OPINI HUKUM | VISIBANGSA.COM -Di tengah derasnya arus sejarah, Indonesia kembali menorehkan satu bab baru. Amandemen Undang-Undang Penyelenggaraan Haji dan Umrah telah disahkan. Dengan Bismillah, untuk pertama kalinya dalam sejarah republik, sah berdiri Kementerian Haji.
Sikap aseli opini ini, bahwa retransformasi kelembagaan itu bukan sekadar pemekaran birokrasi. Ia adalah “hijrah”: perpindahan nawaitu (niat), nilai ibadah, visi perlindungan, integritas ekosistem dan tata kelola, dan penguatan dalil a.k.a illat bermaslahat. Bukan hanya dari sekadar urusan kawalan pun pertumbuhan kuota pun menjadi misi suci besar perlindungan insan umat manusia- jiwa, harta, agama, dari aspek Maqasid al Syariah.
Dari Kuota ke Kualitas
Selama ini, penyelenggaraan haji kerap ditafsirkan dangkal dan sempit: daftar, bayar awalan, pantau jadwal, melunasi biaya penuh, menunggu antrean yang panjangnya bagai menanti tahun berangkat yang relatif lama datang.

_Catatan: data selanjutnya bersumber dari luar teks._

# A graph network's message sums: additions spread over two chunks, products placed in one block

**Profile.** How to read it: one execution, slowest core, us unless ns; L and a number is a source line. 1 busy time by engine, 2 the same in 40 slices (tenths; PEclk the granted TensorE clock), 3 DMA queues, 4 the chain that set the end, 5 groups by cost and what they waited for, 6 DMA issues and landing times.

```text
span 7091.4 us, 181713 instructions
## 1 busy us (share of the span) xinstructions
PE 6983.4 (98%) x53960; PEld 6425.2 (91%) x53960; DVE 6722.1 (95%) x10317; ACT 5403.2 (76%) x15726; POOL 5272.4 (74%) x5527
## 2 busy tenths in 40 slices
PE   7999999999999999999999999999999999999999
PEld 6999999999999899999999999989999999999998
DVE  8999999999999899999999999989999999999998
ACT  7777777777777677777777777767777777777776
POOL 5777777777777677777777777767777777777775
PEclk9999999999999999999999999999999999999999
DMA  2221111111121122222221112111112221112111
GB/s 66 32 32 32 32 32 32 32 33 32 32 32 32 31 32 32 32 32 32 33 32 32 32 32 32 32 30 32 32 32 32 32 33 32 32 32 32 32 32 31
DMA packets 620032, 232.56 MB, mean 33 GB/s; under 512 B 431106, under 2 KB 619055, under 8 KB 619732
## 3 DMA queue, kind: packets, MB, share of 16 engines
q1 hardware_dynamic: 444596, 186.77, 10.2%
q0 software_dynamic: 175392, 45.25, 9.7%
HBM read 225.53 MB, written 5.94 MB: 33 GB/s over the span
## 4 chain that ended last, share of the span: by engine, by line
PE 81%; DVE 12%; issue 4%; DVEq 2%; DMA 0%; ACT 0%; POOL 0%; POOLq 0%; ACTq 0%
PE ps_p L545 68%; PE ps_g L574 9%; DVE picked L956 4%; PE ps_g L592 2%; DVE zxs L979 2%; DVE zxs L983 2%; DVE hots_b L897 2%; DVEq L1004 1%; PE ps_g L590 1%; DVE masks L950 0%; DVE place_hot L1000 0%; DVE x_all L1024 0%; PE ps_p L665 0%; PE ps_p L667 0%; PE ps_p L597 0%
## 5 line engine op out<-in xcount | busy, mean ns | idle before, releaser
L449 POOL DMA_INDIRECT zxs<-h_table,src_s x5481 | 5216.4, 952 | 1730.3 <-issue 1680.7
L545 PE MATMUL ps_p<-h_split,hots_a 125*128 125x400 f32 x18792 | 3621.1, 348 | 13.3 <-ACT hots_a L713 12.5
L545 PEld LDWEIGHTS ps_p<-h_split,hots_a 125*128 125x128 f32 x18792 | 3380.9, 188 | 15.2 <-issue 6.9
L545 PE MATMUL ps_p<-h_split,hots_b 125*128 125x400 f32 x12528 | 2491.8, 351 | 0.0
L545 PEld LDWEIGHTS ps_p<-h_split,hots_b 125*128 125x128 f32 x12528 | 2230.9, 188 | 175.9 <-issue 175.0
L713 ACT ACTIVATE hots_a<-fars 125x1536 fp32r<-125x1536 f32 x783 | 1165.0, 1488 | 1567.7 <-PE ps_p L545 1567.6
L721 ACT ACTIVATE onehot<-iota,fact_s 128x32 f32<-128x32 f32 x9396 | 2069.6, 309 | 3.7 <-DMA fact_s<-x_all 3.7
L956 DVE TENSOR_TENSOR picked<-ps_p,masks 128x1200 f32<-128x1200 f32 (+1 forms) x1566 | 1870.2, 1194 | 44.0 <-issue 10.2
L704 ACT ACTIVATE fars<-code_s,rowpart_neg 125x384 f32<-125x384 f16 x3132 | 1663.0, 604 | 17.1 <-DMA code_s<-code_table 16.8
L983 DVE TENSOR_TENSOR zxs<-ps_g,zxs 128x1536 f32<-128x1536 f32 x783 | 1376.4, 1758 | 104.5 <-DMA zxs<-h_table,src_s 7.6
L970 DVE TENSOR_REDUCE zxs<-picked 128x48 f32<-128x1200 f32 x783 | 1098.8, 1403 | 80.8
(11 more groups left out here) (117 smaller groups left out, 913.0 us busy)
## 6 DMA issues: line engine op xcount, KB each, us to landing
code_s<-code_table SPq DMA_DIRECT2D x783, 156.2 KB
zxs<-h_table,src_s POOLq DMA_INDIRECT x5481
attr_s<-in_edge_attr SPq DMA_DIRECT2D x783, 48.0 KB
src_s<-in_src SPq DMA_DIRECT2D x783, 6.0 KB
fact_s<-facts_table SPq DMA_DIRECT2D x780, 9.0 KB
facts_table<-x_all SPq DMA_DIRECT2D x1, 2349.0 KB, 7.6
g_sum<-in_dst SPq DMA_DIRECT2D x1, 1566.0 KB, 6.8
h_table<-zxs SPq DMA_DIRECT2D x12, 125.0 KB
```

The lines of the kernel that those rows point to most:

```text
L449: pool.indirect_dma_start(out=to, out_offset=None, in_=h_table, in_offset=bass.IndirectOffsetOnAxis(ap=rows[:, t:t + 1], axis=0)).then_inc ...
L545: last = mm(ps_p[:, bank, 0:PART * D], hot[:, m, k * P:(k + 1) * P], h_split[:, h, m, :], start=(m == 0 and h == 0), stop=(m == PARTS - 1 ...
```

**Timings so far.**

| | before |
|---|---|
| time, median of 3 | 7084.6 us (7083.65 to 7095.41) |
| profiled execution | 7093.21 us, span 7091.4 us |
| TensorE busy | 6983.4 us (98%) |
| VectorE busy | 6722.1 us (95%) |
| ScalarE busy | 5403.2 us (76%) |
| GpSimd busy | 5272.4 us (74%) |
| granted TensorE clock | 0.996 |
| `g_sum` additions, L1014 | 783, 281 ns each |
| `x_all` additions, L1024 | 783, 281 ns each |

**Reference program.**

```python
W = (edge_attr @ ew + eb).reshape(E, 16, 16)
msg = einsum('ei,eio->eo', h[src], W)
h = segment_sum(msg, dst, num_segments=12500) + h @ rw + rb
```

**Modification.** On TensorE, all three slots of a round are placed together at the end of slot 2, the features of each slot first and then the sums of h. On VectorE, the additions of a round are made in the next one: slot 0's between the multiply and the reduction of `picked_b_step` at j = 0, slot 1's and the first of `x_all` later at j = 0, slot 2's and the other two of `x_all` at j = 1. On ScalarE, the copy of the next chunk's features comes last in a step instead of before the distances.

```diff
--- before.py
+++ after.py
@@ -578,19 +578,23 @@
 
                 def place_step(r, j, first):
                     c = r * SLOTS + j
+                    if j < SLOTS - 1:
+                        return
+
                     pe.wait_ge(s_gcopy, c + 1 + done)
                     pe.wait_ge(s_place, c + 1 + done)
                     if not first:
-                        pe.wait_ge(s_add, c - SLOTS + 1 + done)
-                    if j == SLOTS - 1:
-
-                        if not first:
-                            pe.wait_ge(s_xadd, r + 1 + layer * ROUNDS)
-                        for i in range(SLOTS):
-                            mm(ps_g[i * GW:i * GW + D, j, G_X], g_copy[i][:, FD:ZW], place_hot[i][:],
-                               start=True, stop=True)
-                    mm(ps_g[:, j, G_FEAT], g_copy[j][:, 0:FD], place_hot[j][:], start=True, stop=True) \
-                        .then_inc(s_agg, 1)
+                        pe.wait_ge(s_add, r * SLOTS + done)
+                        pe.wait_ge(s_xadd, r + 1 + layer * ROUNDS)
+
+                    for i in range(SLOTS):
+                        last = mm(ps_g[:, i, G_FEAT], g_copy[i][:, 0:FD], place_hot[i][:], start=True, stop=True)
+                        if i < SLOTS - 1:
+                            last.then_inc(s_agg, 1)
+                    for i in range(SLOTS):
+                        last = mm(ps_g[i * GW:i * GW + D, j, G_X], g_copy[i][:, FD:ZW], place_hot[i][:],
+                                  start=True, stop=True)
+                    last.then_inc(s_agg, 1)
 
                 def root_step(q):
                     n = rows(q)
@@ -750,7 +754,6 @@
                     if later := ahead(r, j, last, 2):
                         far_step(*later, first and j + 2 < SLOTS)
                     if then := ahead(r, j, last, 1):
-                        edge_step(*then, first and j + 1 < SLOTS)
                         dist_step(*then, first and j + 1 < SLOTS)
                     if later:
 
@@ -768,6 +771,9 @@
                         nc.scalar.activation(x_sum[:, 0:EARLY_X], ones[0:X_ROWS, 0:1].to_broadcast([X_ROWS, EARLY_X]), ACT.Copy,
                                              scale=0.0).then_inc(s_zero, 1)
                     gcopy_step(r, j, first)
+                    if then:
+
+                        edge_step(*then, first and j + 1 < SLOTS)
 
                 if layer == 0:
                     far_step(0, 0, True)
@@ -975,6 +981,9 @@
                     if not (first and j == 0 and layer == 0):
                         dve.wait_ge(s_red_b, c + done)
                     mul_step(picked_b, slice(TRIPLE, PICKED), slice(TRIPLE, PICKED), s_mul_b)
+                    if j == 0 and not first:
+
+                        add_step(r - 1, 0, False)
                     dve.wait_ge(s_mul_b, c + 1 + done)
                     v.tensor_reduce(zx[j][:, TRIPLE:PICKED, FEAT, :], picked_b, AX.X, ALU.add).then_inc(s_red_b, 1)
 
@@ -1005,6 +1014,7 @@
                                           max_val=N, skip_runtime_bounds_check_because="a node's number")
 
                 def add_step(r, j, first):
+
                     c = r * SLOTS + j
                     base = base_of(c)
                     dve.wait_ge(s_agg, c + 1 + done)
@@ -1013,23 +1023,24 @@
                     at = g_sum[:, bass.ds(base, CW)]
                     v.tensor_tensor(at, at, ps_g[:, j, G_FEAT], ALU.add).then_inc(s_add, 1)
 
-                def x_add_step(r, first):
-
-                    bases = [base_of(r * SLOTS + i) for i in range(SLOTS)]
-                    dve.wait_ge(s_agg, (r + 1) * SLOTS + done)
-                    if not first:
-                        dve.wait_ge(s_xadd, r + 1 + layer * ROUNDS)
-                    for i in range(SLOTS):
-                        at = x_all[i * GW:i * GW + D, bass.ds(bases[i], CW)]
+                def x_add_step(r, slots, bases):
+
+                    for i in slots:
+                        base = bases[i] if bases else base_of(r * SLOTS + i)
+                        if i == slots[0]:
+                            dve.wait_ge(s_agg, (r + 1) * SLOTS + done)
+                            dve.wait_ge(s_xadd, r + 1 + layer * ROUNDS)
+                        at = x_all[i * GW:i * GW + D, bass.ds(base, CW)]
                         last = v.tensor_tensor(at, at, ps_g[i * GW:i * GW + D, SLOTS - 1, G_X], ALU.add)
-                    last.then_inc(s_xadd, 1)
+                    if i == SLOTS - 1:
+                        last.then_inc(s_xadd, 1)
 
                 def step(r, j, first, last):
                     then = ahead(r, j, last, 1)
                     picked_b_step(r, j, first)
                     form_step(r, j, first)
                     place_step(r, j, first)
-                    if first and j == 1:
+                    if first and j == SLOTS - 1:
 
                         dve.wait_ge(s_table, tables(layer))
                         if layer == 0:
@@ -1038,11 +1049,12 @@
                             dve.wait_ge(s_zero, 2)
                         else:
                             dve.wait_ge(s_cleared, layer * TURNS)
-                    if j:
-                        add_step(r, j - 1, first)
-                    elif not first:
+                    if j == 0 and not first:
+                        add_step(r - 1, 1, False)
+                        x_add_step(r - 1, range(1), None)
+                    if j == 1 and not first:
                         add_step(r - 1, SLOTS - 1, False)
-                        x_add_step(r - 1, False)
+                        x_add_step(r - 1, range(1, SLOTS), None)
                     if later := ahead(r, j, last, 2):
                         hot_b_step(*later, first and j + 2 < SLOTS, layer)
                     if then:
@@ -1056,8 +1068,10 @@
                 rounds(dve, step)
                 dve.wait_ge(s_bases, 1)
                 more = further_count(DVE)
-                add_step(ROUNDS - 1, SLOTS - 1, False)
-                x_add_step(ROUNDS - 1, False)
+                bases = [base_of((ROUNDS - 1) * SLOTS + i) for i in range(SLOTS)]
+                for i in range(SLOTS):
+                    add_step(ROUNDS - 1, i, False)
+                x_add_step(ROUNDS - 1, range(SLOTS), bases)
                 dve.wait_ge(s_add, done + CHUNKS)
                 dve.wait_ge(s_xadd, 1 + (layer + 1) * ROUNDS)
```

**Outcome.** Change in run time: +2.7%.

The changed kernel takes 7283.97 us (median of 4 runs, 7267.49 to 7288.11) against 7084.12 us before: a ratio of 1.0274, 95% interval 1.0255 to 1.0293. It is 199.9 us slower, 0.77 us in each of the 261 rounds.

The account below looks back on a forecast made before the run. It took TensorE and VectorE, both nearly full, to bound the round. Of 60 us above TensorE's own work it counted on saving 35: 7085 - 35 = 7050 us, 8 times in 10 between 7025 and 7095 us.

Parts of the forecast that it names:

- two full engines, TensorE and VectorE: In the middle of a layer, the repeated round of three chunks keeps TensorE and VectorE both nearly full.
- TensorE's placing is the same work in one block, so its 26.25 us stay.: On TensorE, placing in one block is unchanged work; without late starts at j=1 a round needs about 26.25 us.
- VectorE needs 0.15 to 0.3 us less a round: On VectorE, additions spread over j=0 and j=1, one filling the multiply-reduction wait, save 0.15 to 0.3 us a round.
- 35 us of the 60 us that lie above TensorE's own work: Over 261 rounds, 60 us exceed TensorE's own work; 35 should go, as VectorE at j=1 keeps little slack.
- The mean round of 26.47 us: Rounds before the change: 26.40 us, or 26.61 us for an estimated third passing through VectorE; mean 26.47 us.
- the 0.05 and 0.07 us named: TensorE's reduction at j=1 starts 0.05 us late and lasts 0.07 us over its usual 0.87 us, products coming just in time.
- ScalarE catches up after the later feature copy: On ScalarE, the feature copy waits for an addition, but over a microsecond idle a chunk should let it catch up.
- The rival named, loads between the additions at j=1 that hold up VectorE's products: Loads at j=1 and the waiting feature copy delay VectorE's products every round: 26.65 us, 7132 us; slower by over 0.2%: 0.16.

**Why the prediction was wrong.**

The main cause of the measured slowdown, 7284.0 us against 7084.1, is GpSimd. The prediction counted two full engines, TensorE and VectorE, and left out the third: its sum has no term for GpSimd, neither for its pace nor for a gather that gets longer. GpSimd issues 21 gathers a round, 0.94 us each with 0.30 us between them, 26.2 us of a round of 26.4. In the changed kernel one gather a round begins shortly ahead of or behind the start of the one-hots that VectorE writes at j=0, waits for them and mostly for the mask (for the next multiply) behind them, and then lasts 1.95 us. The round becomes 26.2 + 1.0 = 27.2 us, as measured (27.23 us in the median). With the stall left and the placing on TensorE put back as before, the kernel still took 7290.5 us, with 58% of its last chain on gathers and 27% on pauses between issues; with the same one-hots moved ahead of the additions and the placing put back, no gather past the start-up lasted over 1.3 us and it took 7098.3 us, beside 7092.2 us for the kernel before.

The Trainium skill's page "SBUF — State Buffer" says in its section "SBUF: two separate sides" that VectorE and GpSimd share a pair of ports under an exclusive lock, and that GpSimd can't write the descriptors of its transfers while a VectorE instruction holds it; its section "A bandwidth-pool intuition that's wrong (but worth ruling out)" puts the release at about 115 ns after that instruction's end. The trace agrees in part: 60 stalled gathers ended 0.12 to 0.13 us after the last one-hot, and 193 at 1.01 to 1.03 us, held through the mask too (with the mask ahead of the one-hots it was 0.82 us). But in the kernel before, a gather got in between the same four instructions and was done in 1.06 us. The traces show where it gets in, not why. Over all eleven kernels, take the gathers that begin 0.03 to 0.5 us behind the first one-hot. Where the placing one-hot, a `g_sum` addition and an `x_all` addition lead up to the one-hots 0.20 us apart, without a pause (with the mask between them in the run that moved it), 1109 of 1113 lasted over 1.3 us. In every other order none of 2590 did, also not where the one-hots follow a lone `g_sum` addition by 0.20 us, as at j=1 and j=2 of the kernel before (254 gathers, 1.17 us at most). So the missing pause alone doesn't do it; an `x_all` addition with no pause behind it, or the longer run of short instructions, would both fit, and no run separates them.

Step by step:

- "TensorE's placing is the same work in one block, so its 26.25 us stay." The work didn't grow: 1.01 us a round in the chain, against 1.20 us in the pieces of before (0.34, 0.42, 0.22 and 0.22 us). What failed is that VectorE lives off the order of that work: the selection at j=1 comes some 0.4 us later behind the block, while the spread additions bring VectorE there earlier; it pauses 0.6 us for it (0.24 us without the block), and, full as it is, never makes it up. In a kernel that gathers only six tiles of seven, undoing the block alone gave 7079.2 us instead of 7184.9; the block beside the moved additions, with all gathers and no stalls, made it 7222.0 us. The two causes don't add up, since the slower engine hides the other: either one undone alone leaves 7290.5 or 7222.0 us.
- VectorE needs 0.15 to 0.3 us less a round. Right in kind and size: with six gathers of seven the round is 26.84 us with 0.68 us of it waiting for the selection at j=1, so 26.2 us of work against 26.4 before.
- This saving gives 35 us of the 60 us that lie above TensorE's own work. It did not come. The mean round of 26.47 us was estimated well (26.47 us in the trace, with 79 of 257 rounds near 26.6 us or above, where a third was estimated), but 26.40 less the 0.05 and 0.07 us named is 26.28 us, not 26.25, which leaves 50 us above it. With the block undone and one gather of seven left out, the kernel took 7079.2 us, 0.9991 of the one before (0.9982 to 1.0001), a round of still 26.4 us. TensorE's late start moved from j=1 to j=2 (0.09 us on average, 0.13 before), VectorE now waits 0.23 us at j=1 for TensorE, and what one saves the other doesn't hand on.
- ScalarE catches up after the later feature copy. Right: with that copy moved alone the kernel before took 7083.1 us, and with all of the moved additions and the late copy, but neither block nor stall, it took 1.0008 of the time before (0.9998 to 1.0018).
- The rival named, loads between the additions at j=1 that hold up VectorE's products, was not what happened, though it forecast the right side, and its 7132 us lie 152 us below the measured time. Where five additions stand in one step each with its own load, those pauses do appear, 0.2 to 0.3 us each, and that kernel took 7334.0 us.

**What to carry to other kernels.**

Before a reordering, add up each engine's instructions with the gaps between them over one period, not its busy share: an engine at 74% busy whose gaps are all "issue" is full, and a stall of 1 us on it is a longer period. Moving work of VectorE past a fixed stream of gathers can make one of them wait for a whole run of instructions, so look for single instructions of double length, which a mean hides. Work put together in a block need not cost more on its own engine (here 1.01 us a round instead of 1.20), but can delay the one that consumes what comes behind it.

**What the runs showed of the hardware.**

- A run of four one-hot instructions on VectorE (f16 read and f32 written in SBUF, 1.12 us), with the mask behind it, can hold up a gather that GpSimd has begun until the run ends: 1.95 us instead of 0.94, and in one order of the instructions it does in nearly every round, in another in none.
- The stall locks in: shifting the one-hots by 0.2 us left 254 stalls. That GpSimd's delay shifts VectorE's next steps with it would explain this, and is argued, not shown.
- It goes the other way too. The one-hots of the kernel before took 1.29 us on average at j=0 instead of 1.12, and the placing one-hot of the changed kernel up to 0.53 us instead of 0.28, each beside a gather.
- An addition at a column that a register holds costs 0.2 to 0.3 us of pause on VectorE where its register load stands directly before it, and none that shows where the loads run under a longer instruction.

Namun, di balik angka ratusan ribu jamaah tiap tahun, kualitas pelayanan sering terengah. Jamaah klaster lansia (lanjut usia) berdesakan, dan cenderung lebih banyak. Itu soal krusial.
Pun, petugas haji juncto tenaga kesehatan utamanya dokter yang bekerja tanpa batas perlu perlindungan utuh-menyeluruh dan terintegrasi sistem layanan di otoritas medis Saudi.
Apalagi, ketahuilah: layanan medis dan terlebih tindakan medis di luar negeri di Saudi bukan hanya soal apakah tenaga kesehatan cq tenaga medis (dokter) memiliki kompetensi medis saja. Dan, acap kali biaya ikut melambung mengikuti pasar dan kurs seperti tak terbendung “benteng” tenaga kebijakan publik.
Untung beleids perbaikan soal biaya itu mulai diketahui dan bisa diatasi serta sudah terbukti.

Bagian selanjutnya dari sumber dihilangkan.